**What to do**
Repeat the data precisely as given.

**Input data**
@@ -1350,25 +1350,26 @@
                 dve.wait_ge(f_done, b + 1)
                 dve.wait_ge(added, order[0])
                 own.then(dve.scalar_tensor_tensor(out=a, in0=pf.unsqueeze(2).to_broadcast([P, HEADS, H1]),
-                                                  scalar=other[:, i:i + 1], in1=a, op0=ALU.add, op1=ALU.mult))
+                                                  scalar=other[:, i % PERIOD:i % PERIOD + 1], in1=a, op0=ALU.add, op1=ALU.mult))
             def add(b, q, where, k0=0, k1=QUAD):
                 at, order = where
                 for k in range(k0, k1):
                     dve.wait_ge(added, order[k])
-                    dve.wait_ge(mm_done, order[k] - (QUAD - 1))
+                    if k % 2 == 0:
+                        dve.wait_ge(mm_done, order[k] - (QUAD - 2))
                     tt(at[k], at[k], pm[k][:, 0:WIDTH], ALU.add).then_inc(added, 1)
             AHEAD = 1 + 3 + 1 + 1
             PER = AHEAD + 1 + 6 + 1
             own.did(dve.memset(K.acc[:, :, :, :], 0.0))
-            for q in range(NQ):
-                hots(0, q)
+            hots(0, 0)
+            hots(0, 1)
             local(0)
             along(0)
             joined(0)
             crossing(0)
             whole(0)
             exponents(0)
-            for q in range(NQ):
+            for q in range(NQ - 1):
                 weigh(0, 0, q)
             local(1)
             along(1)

**Output of the task**
@@ -1350,25 +1350,26 @@
                 dve.wait_ge(f_done, b + 1)
                 dve.wait_ge(added, order[0])
                 own.then(dve.scalar_tensor_tensor(out=a, in0=pf.unsqueeze(2).to_broadcast([P, HEADS, H1]),
-                                                  scalar=other[:, i:i + 1], in1=a, op0=ALU.add, op1=ALU.mult))
+                                                  scalar=other[:, i % PERIOD:i % PERIOD + 1], in1=a, op0=ALU.add, op1=ALU.mult))
             def add(b, q, where, k0=0, k1=QUAD):
                 at, order = where
                 for k in range(k0, k1):
                     dve.wait_ge(added, order[k])
-                    dve.wait_ge(mm_done, order[k] - (QUAD - 1))
+                    if k % 2 == 0:
+                        dve.wait_ge(mm_done, order[k] - (QUAD - 2))
                     tt(at[k], at[k], pm[k][:, 0:WIDTH], ALU.add).then_inc(added, 1)
             AHEAD = 1 + 3 + 1 + 1
             PER = AHEAD + 1 + 6 + 1
             own.did(dve.memset(K.acc[:, :, :, :], 0.0))
-            for q in range(NQ):
-                hots(0, q)
+            hots(0, 0)
+            hots(0, 1)
             local(0)
             along(0)
             joined(0)
             crossing(0)
             whole(0)
             exponents(0)
-            for q in range(NQ):
+            for q in range(NQ - 1):
                 weigh(0, 0, q)
             local(1)
             along(1)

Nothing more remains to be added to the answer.